Billie Holiday elegantly walks onto stage, takes one diaphragm-engaging breath, and begins her song. Soft jazz plays behind her, making a haunting feeling creep over the audience. “Black bodies swingin’ in the Southern breeze / Strange fruit hangin’ from the poplar trees,” her bell-like voice sings.
A young Bob Dylan quickly strums his acoustic guitar, his raspy voice working like a bird call to the audience. “You fasten all the triggers / For the others to fire / Then you set back and watch / When the death count gets higher,” he sings.
Zach de la Rocha of the band Rage Against the Machine wipes his brow, the pulsing of crunchy electric guitar and pounding drums filling his ears. He raises the microphone and screams the chorus, “You justify those that died / By wearing the badge / They’re the chosen whites.”
Childish Gambino smiles into the camera as he dances to a light and cheery tune before he absentmindedly shoots a blindfolded bystander. He looks back to the camera. “This is America / Don’t catch you slippin’ now,” he sings.
Political, or protest, music has been a part of American culture since the country’s origin. From “Yankee Doodle Dandy” to Tyler Childers’ 2020 release, “Long Violent History,” this subgenre of art has stood the tests of time. With the death of George Floyd, OLU of the group EARTHGANG released a cover of Marvin Gaye’s “What’s Going On,” demonstrating its relevance.
During election season, politics seem to surround prospective voters at every turn. Political ads clog YouTube videos and television and every class discussion eventually devolves into this or that about a candidate. Yet, many find solace within political music. Why is that?
American author John Steinbeck once wrote of political songwriter Woody Guthrie, “[He represented the] will of a people to endure and fight against oppression. I think we call this the American spirit.”
That’s exactly what it is: the birdsong of the people.
Nobody wants to sit down and pen a political song. The way artists often see it is they carry the weight and deep hurting that are in turn much harder to perform and write than a poppy love song. After writing one of the most famous protest songs of all time (“Blowin’ in the Wind”), Bob Dylan said, “This here ain’t a protest song or anything like that, ‘cause I don’t write protest songs…I’m just writing it as something to be said, for somebody, by somebody.”
Much of 2020’s protest music was born out of the death of George Floyd and the worldwide resurgence of the Black Lives Matter movement.
Hip-hop artists Terrence Martin and Denzel Curry quickly got to work on their 2020 single “Pig Feet.” The song is haunting, as it opens with the sounds of gunfire and a woman screaming, “They shot him!
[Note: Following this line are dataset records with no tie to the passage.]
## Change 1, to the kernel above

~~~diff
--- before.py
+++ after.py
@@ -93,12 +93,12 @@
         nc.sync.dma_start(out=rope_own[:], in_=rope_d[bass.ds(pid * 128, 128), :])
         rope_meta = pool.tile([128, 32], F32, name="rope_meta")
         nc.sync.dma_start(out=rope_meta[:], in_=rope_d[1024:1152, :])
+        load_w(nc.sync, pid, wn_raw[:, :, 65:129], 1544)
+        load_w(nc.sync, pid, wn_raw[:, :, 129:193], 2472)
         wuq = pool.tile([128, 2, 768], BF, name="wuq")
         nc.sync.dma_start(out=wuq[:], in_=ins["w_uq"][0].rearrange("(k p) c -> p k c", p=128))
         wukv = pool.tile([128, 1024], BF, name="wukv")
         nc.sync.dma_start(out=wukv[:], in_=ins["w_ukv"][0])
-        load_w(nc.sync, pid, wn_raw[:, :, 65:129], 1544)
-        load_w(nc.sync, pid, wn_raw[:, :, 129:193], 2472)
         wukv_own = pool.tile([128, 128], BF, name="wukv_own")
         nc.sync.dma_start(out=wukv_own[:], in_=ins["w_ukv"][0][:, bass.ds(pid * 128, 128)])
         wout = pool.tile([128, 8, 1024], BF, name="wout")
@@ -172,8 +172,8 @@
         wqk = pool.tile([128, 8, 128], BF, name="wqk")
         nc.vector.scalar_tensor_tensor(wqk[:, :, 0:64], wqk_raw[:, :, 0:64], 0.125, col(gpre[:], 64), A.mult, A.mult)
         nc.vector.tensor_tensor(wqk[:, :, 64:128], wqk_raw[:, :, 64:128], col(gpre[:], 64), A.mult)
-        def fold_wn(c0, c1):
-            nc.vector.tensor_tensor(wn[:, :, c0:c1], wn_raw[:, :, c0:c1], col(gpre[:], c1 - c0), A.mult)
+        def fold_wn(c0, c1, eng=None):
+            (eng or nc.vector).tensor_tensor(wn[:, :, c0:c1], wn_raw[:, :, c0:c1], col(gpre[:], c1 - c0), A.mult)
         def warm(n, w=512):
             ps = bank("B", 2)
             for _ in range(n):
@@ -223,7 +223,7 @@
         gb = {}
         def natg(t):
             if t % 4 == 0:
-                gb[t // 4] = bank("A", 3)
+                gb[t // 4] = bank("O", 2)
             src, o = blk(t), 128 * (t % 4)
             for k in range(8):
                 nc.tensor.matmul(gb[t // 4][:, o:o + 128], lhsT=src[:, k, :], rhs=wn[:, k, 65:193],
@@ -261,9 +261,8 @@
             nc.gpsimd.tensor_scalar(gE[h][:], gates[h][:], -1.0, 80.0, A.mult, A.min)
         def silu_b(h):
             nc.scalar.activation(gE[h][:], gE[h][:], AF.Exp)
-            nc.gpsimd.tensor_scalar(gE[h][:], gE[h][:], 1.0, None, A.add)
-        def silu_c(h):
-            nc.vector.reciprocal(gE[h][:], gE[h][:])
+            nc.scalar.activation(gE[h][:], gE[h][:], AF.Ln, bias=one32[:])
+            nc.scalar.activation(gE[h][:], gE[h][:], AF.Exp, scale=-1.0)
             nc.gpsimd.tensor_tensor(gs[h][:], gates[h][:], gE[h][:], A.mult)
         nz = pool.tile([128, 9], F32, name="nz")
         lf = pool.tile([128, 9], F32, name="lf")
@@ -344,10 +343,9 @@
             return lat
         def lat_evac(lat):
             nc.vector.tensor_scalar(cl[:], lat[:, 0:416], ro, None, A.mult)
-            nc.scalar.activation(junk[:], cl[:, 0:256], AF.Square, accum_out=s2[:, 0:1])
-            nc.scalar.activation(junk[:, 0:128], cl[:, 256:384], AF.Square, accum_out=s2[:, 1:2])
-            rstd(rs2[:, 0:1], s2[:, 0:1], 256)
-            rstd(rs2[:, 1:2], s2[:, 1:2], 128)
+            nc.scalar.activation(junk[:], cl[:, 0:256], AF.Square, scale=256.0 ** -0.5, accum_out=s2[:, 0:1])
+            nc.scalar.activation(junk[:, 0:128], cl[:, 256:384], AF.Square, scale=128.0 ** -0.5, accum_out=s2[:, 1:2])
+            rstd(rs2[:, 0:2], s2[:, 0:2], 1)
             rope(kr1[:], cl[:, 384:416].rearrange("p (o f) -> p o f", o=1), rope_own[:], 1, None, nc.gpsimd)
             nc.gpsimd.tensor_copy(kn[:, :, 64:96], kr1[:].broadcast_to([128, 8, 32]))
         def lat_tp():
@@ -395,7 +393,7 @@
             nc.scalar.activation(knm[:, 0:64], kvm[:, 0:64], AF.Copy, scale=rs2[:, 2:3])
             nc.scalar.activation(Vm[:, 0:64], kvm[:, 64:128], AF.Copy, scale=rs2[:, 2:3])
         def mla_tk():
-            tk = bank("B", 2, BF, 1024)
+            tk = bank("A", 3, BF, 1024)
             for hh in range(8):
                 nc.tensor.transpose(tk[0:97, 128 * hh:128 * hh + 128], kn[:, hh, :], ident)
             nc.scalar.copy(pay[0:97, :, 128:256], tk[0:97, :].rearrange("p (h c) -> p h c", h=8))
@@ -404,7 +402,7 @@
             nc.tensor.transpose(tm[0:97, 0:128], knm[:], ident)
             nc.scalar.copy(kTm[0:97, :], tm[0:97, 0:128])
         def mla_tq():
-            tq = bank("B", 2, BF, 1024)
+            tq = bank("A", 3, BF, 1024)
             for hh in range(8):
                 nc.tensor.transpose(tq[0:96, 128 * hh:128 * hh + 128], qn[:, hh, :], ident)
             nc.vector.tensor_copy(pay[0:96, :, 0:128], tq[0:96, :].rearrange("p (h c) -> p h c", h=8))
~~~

He didn’t even have a gun!” A screaming saxophone plays throughout the song, making it feel reminiscent of the aforementioned “What’s Going On.”
On the song’s Soundcloud listing, Martin says, “Someone asked, how do I feel? I told them hurt, fearless, angry, aware and fully ready to protect me, my family & my people at all cost. I got together with Black men that felt the same way and created a work of truth.”
A common point of criticism with political or protest music is the dislike for the notion of “politicizing everything.” People don’t want their music to be political, they just want it to be music. However, political art should be seen less as an artist forcing their views upon their fanbase and radio listeners, but more as an artistic obligation.
Just as Sylvia Plath felt compelled to pen poetry about her experiences with depression, many musical artists feel the need to grieve and process their emotions through their songs. The very act of creating art is vulnerable and honest.
Even the most fickle-seeming, surface level pop songs have emotional depth. It’s where art stems from, whether the artist means it or not.
Lyrics like that from Michael Kiwanuka’s “Hero” aren’t written to persuade audiences of one political view over another. Some would argue that the safety of citizens and the pursuit of human rights and equality is not a political thing in the slightest.
In the song, he sings, “Please don’t shoot me down / I love you like a brother / It’s on the news again / I guess they killed another. Am I a hero? / Am I a hero now? / To die a hero / Is all that we know now.”
These lyrics are written out of the deepest kinds of emotion. Not out of the pursuit of political or social gain, but out of a feeling of necessity.
As this election comes to a head in the coming weeks, it is perfectly acceptable to turn to art for a helping hand: be it a song of solidarity, a warm and loving tune or a passionate ballad. For you artists out there: make art when it calls to you and don’t feel pressured to write the next call to arms anthem.